* [WORK TASK]
Once every line below with "changed" has been counted, state the total and nothing else.

* [Saved data entries]
──────────

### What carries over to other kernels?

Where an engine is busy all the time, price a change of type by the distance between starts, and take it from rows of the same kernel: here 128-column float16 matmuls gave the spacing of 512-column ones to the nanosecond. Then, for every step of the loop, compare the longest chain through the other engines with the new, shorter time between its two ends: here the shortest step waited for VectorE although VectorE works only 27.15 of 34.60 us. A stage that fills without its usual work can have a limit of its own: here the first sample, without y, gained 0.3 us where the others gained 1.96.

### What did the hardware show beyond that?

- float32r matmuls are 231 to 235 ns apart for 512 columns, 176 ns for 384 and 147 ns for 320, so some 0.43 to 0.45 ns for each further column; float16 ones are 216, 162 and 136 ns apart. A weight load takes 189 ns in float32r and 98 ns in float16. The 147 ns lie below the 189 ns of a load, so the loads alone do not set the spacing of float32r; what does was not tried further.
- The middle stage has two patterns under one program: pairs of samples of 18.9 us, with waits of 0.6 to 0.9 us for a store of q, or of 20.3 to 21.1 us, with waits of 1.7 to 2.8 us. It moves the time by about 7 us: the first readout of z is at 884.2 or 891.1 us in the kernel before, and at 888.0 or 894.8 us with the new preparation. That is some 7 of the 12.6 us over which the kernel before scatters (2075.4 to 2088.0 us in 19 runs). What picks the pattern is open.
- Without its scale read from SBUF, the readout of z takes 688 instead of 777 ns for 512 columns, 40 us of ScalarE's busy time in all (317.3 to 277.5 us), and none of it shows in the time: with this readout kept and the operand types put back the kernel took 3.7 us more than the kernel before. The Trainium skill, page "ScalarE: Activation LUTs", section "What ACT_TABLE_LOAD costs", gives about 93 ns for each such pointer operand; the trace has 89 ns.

──────────

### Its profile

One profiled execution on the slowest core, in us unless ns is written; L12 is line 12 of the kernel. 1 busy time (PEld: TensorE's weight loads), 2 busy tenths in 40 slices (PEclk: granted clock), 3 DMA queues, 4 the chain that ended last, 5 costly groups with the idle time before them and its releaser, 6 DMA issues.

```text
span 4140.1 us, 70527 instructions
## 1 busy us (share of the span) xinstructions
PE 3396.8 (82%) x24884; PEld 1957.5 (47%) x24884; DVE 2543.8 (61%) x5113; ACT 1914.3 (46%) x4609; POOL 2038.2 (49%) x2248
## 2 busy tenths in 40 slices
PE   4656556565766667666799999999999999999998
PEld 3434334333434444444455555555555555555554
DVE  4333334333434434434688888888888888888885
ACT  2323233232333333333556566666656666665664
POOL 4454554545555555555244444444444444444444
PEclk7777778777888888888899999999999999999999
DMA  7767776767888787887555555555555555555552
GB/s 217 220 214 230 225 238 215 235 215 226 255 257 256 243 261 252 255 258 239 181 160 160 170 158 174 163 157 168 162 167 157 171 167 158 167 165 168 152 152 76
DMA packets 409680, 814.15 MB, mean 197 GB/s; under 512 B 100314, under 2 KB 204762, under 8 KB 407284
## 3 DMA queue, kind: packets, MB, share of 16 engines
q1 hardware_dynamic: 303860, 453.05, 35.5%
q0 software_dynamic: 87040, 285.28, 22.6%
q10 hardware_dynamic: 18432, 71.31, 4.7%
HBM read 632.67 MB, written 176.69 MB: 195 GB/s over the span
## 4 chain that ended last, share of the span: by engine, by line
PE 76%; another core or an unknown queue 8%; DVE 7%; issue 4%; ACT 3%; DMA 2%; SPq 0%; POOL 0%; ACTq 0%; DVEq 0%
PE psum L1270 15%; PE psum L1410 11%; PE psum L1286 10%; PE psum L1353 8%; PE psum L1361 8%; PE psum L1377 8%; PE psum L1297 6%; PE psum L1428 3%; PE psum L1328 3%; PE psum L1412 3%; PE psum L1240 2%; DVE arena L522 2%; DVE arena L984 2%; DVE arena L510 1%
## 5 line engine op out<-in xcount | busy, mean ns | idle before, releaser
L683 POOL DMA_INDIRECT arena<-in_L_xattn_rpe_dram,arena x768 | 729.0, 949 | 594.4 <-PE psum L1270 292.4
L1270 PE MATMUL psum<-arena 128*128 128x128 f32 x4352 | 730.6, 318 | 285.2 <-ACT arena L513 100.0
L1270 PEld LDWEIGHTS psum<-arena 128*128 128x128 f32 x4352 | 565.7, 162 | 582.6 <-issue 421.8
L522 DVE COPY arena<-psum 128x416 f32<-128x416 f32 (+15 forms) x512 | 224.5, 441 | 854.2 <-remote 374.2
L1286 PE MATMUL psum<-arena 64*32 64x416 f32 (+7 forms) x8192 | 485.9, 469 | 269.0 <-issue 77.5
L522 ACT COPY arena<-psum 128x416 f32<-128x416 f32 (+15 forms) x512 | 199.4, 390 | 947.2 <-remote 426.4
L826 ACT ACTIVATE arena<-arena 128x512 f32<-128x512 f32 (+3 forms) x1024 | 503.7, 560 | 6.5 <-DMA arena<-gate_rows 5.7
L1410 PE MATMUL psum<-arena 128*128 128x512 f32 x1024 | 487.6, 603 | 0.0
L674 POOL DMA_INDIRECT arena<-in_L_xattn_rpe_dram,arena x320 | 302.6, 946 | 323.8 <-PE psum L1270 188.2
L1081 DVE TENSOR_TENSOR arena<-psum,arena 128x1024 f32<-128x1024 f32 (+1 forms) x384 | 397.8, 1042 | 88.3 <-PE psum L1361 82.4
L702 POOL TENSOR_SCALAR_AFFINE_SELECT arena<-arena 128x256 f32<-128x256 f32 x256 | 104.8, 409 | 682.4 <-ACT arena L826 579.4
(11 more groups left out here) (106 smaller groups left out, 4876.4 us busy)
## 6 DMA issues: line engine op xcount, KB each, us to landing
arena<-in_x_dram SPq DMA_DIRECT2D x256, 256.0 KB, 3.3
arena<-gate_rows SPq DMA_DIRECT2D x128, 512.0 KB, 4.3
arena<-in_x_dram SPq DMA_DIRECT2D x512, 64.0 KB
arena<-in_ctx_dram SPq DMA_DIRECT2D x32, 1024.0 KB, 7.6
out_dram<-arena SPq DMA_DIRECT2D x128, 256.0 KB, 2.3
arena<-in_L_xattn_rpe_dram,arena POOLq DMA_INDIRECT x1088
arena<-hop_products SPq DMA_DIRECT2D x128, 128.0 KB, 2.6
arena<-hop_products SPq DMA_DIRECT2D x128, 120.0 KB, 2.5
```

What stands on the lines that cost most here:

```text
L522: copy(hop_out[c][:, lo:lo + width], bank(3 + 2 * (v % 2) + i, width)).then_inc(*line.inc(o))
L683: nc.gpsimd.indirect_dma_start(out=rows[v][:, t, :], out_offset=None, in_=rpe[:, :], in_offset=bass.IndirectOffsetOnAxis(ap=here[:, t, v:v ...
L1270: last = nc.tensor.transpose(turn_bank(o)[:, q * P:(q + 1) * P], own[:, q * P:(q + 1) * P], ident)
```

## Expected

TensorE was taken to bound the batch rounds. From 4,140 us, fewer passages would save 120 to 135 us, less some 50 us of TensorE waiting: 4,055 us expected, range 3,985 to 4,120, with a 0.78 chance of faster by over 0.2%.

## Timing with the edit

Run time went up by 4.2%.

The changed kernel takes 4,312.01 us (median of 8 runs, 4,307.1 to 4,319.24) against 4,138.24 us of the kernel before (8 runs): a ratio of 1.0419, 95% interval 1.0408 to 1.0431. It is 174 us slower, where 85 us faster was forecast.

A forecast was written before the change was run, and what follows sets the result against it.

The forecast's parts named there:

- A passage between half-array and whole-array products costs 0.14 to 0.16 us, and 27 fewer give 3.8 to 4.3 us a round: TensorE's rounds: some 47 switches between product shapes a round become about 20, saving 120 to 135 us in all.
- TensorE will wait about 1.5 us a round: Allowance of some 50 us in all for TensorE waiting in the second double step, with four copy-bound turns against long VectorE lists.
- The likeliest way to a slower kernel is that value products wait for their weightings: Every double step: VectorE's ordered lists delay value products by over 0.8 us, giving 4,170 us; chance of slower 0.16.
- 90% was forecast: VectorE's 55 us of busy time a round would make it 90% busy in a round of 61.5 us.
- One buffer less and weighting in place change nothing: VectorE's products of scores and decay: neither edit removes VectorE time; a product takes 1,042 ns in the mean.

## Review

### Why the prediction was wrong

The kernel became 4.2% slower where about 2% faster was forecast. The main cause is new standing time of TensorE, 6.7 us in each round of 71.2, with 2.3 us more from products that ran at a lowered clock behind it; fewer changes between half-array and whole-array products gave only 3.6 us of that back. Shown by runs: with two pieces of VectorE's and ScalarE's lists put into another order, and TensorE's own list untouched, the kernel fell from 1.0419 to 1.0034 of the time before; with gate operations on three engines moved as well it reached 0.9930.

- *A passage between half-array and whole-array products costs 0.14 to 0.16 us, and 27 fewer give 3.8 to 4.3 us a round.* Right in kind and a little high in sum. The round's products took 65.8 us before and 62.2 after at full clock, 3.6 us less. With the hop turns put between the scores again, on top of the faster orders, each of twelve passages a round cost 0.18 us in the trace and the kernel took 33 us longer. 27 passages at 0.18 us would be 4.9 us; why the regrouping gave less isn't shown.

──────────

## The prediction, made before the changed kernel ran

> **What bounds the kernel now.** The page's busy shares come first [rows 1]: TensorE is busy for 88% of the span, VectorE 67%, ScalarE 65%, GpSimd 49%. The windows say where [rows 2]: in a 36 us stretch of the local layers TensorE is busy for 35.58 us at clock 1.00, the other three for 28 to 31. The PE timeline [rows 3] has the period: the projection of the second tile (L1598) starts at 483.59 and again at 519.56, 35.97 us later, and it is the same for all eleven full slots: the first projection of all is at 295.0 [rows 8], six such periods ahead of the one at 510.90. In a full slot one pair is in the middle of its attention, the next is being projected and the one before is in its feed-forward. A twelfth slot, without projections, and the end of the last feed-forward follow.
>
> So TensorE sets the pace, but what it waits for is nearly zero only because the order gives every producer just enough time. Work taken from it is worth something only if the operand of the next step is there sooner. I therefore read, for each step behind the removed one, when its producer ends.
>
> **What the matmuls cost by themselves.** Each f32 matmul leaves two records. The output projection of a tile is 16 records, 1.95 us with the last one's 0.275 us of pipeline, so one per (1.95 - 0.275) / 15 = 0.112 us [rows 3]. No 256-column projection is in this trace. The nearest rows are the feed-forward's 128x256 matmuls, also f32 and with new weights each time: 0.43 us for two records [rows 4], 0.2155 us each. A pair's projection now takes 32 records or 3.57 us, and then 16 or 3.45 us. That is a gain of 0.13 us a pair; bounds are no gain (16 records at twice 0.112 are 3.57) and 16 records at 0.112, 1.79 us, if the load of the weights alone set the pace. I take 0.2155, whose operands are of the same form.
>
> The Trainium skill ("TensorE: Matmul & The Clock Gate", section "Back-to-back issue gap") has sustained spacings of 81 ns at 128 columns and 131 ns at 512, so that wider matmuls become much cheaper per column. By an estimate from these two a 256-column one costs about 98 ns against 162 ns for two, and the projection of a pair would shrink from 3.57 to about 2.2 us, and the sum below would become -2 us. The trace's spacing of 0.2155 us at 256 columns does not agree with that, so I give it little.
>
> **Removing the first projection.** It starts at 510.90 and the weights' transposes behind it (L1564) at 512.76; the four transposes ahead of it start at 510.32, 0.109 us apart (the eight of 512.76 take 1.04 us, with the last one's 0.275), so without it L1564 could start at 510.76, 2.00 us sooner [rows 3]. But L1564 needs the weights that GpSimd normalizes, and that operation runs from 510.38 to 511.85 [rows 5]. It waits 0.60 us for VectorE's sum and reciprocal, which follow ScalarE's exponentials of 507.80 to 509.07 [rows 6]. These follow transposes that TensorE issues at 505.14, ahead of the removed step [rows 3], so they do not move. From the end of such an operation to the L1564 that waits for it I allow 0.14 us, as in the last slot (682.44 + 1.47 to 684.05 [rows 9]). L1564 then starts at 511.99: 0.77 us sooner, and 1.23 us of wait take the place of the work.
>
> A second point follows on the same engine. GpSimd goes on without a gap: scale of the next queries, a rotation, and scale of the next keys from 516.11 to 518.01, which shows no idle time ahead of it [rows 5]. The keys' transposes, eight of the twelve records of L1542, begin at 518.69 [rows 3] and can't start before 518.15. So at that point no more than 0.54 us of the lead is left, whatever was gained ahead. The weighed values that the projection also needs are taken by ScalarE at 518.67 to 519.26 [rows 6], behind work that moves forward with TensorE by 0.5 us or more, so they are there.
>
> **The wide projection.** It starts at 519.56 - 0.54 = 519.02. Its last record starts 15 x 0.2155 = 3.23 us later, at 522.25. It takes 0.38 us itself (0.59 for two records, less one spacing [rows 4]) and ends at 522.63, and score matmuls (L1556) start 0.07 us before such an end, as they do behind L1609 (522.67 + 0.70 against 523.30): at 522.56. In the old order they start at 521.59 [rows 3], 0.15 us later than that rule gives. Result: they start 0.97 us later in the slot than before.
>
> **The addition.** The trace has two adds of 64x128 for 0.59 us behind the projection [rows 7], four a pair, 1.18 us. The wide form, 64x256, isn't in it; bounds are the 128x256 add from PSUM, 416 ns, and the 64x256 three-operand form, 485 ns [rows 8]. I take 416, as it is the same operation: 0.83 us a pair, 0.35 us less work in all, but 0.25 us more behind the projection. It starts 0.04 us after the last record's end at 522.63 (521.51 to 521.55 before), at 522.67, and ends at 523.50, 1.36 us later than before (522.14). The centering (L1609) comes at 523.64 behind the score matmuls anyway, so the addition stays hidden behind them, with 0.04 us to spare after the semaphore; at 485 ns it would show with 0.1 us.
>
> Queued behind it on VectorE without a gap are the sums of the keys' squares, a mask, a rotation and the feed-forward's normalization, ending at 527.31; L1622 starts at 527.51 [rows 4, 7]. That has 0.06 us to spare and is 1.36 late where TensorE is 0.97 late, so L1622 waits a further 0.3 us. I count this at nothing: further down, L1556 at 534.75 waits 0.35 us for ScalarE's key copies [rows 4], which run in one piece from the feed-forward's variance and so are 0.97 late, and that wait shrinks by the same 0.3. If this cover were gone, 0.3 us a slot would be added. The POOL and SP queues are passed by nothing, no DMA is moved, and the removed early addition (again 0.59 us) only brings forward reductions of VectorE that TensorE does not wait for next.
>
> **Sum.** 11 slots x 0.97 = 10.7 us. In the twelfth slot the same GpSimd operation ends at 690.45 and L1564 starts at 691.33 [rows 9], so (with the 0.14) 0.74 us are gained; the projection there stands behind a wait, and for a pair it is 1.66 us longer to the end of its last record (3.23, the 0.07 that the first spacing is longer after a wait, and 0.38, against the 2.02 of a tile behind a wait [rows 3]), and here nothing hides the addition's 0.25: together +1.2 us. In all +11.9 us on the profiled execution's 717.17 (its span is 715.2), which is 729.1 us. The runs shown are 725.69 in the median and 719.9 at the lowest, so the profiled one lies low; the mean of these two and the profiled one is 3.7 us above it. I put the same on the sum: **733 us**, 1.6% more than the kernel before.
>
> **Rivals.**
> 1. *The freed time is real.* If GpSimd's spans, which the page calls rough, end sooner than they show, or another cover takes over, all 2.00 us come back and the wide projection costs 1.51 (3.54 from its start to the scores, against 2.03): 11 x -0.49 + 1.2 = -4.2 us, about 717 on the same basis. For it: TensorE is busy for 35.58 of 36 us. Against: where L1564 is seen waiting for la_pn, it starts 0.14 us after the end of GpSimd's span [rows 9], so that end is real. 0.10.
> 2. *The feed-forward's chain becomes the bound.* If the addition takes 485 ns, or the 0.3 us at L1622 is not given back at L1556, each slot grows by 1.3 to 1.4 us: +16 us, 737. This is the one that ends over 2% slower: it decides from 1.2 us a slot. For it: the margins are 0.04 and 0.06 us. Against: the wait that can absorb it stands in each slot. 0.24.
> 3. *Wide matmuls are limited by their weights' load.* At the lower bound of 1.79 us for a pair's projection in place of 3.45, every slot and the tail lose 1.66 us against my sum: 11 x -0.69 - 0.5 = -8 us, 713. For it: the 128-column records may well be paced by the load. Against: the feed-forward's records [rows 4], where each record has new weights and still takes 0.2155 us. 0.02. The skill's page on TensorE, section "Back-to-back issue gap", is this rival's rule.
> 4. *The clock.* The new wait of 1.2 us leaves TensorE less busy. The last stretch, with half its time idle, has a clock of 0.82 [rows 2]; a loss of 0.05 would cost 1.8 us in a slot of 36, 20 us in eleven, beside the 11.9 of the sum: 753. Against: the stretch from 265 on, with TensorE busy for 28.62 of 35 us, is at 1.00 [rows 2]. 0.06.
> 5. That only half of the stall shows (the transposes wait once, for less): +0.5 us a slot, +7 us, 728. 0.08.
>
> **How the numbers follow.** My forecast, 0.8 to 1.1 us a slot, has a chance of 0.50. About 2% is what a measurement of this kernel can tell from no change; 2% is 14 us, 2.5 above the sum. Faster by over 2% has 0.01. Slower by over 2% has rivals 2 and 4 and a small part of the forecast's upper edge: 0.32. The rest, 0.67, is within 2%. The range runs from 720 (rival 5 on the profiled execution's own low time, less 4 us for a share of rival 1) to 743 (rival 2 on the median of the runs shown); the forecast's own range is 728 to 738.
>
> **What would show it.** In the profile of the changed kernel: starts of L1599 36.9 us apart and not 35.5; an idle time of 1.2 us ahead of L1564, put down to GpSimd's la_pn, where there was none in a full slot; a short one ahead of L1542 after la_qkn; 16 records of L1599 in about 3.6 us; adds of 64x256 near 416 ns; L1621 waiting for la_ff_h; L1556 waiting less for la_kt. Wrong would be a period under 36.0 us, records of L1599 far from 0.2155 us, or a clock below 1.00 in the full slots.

──────────

* [EXERCISE OUTPUT]
3